Blood pressure regulation is partially dependent on the rennin-angiotensin system; renin acts on angiotensinogen to release angiotensin-I, which is further converted into the angiotensin II by the angiotensin I-converting enzyme (ACE). ACE plays a key physiological role in the regulation of blood pressure by virtue of two different reactions that it catalyzes: conversion of the inactive angiotensin I to the powerful vasoconstrictor angiotensin II, and inactivation of the vasodilator bradykinin. Crude extract and ammonium sulphate cut protein extracts, and their pepsin-pancreatin hydrolysates, from the seeds of 4 Thai fruits (i) Carica papaya L.; (papaya; unripe and ripe form), (ii) Nephelium lappaceum L. (rambutan) (iii) Dimocarpus longan Lour. subsp. (longan), and (iv) Litchi chinensis Sonn. (lychee) were screened for their in vitro angiotensin I- converting enzyme inhibitory (ACEI) activity. The highest activity of each fraction, protein hydrolysate of lychee seeds shows the highest potential of ACE inhibitors of IC50 value 0.22±0.010 mg protein/ml.
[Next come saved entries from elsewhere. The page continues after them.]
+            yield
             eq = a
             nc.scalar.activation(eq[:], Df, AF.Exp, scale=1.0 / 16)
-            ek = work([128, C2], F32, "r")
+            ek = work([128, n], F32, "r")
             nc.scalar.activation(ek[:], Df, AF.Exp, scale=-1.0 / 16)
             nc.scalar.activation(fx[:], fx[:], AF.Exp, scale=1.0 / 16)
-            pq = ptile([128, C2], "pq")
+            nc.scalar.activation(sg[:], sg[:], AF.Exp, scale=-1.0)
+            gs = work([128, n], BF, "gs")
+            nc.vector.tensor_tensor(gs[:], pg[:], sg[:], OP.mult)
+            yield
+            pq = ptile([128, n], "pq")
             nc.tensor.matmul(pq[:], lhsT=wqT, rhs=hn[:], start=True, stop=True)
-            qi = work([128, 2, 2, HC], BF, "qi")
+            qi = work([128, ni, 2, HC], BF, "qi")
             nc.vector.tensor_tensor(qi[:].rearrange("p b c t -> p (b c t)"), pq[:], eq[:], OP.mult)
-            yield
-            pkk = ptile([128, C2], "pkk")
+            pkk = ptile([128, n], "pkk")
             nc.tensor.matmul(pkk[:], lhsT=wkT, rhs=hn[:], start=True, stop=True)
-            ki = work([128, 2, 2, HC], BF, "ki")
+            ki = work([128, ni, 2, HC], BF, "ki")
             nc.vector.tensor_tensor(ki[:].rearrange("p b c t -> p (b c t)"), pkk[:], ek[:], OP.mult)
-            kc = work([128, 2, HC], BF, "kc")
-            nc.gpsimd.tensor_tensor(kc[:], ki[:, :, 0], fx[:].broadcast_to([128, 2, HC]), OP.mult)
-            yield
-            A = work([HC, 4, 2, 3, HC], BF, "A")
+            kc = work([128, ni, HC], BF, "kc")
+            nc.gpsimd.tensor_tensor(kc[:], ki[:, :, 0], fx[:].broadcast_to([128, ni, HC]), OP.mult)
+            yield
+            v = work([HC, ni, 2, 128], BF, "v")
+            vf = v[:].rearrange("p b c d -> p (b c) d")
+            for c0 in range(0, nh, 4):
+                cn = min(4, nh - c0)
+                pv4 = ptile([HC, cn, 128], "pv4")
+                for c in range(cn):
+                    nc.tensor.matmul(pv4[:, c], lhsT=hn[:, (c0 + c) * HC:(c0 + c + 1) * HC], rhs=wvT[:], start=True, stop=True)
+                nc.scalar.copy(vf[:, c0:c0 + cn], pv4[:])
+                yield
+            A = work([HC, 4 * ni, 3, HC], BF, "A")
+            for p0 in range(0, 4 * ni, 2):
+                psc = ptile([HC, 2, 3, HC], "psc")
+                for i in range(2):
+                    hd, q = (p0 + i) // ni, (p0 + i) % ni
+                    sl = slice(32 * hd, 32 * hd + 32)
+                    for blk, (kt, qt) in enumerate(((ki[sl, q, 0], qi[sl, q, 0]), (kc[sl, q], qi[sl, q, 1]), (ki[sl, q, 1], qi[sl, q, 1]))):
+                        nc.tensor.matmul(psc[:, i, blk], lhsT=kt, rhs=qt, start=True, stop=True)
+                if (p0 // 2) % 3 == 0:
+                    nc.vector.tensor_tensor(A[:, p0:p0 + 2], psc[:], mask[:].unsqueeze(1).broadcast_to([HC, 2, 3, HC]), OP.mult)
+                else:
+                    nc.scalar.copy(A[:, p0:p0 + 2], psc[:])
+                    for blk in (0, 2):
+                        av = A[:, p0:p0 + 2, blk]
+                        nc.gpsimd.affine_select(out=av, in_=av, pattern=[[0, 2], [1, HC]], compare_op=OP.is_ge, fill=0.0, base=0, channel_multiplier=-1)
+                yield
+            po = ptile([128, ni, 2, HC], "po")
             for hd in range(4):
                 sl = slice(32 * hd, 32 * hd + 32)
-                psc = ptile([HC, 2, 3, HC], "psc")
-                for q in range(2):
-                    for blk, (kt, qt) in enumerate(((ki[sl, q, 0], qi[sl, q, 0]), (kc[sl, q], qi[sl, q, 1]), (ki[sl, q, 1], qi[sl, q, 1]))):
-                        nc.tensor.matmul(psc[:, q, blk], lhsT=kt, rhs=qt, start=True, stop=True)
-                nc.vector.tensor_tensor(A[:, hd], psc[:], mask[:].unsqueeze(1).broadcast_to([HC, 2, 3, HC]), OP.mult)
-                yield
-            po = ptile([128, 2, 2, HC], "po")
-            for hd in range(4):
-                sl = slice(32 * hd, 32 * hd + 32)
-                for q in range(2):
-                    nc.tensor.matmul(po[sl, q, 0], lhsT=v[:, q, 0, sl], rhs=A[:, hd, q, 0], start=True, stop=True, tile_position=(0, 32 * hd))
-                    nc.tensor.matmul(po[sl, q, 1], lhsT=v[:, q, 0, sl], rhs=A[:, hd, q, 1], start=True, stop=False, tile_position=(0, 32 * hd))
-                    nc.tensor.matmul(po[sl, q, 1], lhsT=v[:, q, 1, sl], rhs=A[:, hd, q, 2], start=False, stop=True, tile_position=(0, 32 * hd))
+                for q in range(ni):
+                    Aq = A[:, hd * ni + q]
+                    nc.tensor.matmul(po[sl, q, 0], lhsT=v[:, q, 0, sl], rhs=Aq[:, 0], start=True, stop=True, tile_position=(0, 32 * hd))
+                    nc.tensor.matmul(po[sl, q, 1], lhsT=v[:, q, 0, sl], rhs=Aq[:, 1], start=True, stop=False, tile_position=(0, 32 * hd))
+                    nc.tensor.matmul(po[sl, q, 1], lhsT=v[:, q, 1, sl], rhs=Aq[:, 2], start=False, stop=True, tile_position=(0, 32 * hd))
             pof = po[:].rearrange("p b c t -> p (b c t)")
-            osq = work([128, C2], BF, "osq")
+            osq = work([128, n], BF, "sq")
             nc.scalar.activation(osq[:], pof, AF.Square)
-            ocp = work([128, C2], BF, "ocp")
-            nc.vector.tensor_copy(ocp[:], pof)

The protein hydrolysate of unripe papaya seeds, longan seeds, and lychee seeds show uncompetitive and non-competitive inhibition with Ki values at 6.02, 2.82, and 5.62 mg protein/ml, with optimum pH in range of 6-8. After partial purified with ultrafiltration technique, UF-3 (below 5 kDa) of longan seeds show the highest inhibitory activity with IC50 values at 0.43±0.011 mg protein/ml. This fraction subjected to RP-HPLC, five peaks were separated, and subjected into LC/MS/MS for amino acids sequences analysis. The P1-F1, P3-F1, and P3-F4 are possibility the most inhibitory activity peptides.